To do:
Beginning with the first line, copy out each line of the material until the line containing "pool.wait_ge(s_half, b + 1)" has been copied as well.

****************

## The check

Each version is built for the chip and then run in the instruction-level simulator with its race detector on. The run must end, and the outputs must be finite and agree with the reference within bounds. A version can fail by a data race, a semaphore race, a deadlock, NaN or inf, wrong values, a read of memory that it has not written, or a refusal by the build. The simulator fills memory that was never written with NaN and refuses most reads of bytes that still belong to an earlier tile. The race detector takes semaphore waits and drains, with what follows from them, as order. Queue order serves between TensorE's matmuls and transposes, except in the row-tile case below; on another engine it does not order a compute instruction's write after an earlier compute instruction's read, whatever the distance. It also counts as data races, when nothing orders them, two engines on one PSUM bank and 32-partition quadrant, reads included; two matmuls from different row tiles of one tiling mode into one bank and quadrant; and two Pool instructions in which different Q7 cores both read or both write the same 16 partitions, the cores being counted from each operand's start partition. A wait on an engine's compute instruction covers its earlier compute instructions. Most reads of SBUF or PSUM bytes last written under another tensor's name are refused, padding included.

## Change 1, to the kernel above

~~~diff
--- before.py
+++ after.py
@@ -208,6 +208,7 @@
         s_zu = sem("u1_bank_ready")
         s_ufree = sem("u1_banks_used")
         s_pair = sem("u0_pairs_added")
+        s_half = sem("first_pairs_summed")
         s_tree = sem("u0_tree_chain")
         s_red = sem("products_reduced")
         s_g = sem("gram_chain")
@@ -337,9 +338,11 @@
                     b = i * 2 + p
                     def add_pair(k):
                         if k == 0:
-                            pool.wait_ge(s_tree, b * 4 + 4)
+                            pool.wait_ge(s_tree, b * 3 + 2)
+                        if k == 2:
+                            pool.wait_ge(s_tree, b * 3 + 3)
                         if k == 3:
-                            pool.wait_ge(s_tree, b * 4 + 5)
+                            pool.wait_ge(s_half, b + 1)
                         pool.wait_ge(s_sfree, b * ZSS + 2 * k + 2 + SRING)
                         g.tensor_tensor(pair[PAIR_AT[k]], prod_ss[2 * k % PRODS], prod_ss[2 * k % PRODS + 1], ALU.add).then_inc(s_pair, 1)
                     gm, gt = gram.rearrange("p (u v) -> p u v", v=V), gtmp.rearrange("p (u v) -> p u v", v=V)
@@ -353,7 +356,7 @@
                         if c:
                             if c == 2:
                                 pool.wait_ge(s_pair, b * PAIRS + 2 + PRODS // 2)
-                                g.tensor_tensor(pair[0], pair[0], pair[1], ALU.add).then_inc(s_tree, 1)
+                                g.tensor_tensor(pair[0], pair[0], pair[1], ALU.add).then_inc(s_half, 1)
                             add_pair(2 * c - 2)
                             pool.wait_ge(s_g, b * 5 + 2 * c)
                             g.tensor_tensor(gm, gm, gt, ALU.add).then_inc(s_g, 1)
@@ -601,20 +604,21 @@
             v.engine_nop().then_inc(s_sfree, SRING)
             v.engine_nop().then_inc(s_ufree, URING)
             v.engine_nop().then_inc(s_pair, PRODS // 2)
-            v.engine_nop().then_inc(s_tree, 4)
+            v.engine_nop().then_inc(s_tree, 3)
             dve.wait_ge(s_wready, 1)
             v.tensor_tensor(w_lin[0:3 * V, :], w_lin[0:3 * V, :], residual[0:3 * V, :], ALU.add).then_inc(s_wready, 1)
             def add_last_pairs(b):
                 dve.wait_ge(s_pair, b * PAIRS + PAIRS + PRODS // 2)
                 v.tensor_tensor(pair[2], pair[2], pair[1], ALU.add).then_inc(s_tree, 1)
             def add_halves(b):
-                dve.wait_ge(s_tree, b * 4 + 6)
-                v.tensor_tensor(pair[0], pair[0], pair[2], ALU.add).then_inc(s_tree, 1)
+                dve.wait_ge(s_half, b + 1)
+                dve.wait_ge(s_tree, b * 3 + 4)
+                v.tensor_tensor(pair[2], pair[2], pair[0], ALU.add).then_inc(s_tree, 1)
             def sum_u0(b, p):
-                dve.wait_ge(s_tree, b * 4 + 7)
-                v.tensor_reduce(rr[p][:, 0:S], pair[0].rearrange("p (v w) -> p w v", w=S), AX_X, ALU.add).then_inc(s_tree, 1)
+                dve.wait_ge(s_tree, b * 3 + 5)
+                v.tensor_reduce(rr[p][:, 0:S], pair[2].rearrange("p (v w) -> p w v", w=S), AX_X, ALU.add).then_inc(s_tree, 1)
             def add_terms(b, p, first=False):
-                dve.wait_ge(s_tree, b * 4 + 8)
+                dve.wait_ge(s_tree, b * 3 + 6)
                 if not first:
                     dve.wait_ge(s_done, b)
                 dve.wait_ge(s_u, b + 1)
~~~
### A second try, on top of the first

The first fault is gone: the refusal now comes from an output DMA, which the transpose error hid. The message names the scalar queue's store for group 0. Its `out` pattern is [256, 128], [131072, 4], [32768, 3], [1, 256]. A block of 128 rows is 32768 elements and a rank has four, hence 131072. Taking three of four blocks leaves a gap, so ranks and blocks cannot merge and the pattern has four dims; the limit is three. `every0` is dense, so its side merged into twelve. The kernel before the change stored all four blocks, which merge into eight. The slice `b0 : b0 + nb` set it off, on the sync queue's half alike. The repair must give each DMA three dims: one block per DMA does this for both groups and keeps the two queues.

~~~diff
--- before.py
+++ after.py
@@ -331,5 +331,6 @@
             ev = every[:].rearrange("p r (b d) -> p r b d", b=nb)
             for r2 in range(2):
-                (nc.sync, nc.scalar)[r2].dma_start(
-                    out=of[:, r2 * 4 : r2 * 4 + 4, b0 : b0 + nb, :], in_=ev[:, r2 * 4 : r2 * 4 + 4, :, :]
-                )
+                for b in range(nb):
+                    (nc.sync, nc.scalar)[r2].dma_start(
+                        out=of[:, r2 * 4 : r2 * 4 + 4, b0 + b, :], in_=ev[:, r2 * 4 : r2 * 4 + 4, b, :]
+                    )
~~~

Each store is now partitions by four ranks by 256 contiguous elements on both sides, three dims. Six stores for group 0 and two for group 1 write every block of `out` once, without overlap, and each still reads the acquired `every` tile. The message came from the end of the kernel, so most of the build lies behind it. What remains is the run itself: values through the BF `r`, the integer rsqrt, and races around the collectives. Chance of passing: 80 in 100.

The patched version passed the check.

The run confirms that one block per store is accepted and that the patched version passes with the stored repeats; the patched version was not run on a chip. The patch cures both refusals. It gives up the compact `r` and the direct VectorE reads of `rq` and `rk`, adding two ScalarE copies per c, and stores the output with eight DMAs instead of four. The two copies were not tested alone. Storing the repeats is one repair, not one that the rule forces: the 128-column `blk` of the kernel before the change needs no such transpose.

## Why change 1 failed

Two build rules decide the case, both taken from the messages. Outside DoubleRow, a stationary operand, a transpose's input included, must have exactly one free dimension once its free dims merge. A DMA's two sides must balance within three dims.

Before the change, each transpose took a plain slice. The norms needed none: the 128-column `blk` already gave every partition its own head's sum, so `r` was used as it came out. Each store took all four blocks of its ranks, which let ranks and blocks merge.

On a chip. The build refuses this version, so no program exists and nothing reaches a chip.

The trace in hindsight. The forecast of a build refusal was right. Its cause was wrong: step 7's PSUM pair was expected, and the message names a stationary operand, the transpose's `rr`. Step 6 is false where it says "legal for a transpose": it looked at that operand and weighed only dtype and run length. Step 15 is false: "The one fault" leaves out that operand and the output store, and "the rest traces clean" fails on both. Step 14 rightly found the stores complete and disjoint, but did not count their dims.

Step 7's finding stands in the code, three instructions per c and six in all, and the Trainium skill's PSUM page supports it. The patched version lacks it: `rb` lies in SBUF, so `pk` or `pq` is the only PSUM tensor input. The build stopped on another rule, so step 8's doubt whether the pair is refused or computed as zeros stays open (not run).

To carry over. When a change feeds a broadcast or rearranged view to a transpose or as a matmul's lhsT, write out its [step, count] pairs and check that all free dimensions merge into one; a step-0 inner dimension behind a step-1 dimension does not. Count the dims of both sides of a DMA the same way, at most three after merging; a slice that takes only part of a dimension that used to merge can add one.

****************

Answer to the exercise:
## The check

Each version is built for the chip and then run in the instruction-level simulator with its race detector on. The run must end, and the outputs must be finite and agree with the reference within bounds. A version can fail by a data race, a semaphore race, a deadlock, NaN or inf, wrong values, a read of memory that it has not written, or a refusal by the build. The simulator fills memory that was never written with NaN and refuses most reads of bytes that still belong to an earlier tile. The race detector takes semaphore waits and drains, with what follows from them, as order. Queue order serves between TensorE's matmuls and transposes, except in the row-tile case below; on another engine it does not order a compute instruction's write after an earlier compute instruction's read, whatever the distance. It also counts as data races, when nothing orders them, two engines on one PSUM bank and 32-partition quadrant, reads included; two matmuls from different row tiles of one tiling mode into one bank and quadrant; and two Pool instructions in which different Q7 cores both read or both write the same 16 partitions, the cores being counted from each operand's start partition. A wait on an engine's compute instruction covers its earlier compute instructions. Most reads of SBUF or PSUM bytes last written under another tensor's name are refused, padding included.

## Change 1, to the kernel above

~~~diff
--- before.py
+++ after.py
@@ -208,6 +208,7 @@
         s_zu = sem("u1_bank_ready")
         s_ufree = sem("u1_banks_used")
         s_pair = sem("u0_pairs_added")
+        s_half = sem("first_pairs_summed")
         s_tree = sem("u0_tree_chain")
         s_red = sem("products_reduced")
         s_g = sem("gram_chain")
@@ -337,9 +338,11 @@
                     b = i * 2 + p
                     def add_pair(k):
                         if k == 0:
-                            pool.wait_ge(s_tree, b * 4 + 4)
+                            pool.wait_ge(s_tree, b * 3 + 2)
+                        if k == 2:
+                            pool.wait_ge(s_tree, b * 3 + 3)
                         if k == 3:
-                            pool.wait_ge(s_tree, b * 4 + 5)
+                            pool.wait_ge(s_half, b + 1)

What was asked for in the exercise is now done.